The mentions of the ML are corrected. The DigitSeis operates by a semi-automated approach which required certain corrections and human-based control during the vectorisation process. So, some phrases and sentences are modified to the ‘machine-based’ approach and algorithms of semi-automated vectorisation. We used Python in the final step of data processing for check and quality control where the vectorized file were imported externally. The next directions of our research will include machine learning components where we test the vectorisation of seismograms using Python. In the scope of this research we used the DigitSeis with a post-processing of data in Python as a separate step. So, these phrases are corrected and modified in the text (always marked up for track change control).

9

A list of small typos and issues found:

  • DigitSeis software is first mentioned in section 1.4 (line 97), please add the reference citation there, as it is only cited later.

  • line 463 - "revolutions per hours" - probably meant "per hour".

  • line 540 - "very used tool" - probably meant "very useful tool".

  • lines 549-550 - sentence ".. this software limits making the fully automatic analysis impossible" - consider rephrasing, probably meant "... the limits of this software make the fully automatic analysis impossible".

  • line 590 - "available to through open access" - probably meant "available through open access".

All these types are corrected.

 

  • DigitSeis is cited when first mentioned in the subsection “Contribution” of Introduction (phrase “To this end, we applied the DigitSeis software [105] for semi-automated vectorising of seismograms.”, lines 137-138).

  • Corrected.

  • Corrected in Conclusions (Phrase “As a central added value of this paper, we demonstrated that DigitSeis software is a very useful tool for digitising<...>”)

  • Corrected as suggested to "the limits of this software make the fully automatic analysis impossible", 2nd paragraph in Conclusions.

  • Corrected to “available through open access” (in Conclusions).

 

Besides, we have proofread the manuscript throughout: corrected all occasional typesetting misprints and minor grammar mistakes (spelling, punctuation) where necessary.
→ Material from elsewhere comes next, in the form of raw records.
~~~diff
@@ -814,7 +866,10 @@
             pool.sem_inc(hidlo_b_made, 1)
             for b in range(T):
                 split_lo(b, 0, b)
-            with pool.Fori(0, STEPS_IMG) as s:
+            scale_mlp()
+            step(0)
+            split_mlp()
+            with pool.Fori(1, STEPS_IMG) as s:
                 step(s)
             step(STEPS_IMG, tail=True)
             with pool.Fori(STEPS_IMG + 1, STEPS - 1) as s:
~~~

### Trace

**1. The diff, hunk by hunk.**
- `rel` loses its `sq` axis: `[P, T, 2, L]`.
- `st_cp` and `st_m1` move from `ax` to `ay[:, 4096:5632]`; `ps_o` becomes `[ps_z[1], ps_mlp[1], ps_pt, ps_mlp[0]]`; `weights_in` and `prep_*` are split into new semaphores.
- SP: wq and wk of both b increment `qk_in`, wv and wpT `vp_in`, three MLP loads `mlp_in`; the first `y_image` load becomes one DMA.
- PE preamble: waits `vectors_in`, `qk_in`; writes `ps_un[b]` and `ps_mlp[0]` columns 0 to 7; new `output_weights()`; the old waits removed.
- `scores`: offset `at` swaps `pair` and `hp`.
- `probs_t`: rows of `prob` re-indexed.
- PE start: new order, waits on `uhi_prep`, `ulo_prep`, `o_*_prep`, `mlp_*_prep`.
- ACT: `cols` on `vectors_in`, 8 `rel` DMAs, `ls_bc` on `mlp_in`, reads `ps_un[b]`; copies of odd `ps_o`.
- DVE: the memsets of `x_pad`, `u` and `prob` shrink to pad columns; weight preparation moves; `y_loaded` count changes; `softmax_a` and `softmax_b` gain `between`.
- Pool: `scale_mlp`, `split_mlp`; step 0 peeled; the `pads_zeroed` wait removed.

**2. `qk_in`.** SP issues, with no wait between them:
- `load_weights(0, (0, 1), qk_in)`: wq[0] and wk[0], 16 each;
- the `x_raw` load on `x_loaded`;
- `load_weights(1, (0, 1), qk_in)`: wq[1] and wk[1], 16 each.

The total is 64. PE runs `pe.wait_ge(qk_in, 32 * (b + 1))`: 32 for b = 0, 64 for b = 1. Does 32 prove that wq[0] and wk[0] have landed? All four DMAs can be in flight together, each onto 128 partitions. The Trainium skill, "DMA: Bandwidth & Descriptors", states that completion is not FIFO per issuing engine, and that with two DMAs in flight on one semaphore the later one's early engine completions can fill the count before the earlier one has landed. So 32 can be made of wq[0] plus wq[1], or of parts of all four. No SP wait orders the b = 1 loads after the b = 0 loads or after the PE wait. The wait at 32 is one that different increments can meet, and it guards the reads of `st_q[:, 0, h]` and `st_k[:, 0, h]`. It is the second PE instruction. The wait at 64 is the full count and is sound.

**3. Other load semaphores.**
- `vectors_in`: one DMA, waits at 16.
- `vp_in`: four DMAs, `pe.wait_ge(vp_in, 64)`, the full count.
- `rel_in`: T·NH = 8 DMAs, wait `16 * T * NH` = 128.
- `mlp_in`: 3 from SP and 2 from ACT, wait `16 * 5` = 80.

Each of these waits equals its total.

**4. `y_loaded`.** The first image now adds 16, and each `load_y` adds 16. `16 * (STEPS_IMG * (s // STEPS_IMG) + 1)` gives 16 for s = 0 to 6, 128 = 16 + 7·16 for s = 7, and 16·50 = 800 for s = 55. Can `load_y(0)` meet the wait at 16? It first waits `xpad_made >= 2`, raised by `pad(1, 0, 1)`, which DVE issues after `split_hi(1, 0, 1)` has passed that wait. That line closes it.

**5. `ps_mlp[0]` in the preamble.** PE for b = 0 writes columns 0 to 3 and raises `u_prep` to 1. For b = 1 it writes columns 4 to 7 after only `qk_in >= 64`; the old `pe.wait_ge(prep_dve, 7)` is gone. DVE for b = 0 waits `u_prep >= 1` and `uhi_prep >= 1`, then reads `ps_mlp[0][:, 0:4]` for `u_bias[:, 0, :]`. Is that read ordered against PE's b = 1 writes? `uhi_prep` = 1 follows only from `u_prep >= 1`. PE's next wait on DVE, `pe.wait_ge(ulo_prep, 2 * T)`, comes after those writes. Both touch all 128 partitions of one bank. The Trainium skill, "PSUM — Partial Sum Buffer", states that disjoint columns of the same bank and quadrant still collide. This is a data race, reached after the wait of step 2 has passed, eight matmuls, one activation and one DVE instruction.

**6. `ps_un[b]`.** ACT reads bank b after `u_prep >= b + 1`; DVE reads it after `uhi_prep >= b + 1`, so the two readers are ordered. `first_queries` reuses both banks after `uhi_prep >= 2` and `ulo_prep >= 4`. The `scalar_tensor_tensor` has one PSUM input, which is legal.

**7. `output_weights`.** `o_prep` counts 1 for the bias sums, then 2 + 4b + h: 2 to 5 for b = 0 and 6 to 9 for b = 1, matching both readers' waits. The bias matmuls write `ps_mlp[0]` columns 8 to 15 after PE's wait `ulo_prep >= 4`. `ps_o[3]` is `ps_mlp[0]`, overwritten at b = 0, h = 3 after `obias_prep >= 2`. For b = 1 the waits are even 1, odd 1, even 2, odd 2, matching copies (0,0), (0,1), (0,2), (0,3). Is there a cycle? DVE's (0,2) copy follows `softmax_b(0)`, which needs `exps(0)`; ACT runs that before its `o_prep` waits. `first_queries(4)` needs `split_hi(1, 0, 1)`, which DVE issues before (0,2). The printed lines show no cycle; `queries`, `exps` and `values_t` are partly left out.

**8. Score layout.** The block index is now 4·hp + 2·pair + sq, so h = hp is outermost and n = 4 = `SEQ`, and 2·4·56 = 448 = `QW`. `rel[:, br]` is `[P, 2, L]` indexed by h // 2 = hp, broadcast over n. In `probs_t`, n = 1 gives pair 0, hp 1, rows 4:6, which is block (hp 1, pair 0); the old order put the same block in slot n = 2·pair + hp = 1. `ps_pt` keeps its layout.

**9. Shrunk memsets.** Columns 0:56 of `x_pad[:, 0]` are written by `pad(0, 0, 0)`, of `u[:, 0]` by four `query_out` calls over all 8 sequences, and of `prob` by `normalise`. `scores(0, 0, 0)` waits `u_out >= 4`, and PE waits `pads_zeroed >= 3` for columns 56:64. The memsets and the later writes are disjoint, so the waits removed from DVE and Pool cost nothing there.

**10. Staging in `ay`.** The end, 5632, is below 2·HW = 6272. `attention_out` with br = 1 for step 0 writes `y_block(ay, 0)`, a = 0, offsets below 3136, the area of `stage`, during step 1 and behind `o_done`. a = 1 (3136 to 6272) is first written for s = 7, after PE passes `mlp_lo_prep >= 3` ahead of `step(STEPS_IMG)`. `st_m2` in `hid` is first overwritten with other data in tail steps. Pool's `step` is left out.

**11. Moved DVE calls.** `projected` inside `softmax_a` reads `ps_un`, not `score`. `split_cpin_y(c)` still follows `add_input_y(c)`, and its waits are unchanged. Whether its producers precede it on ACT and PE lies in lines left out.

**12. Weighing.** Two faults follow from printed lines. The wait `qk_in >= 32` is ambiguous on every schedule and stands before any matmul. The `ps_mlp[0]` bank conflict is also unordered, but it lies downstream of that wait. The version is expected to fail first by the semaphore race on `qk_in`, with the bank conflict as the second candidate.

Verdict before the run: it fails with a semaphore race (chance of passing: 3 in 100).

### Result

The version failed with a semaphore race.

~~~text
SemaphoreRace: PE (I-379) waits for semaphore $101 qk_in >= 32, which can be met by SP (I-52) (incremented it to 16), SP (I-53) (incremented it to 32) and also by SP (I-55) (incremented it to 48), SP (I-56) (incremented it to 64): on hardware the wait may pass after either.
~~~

Grammar errors are corrected and misprints are checked everywhere in the text.

 

 

10

Overall, I think that the paper would be interesting to the community, but it would greatly benefit if a clear summary of all found issues in the process were given, with suggestions of what improvements could be made in the software (from the point of the user and from the point of the properties of analyzed data), as well as more clear presentation of the results.

Many thanks for the endorsement and support of our paper. Yes, we tried to present it readable to the community and as clear as possible for colleagues outside the geophysical and seismological domains. The vectorisation of scanned papers is a general purpose problem, which advanced since 1980s when various materials were digitised and converted to vector format. Specifically for seismology, the vectorisation of seismograms has its specifics. This includes time marks and gaps, patterns seismic traces and the need to exclude the noise which often present in the background.

The next step includes the interpretation of the intensity of signals.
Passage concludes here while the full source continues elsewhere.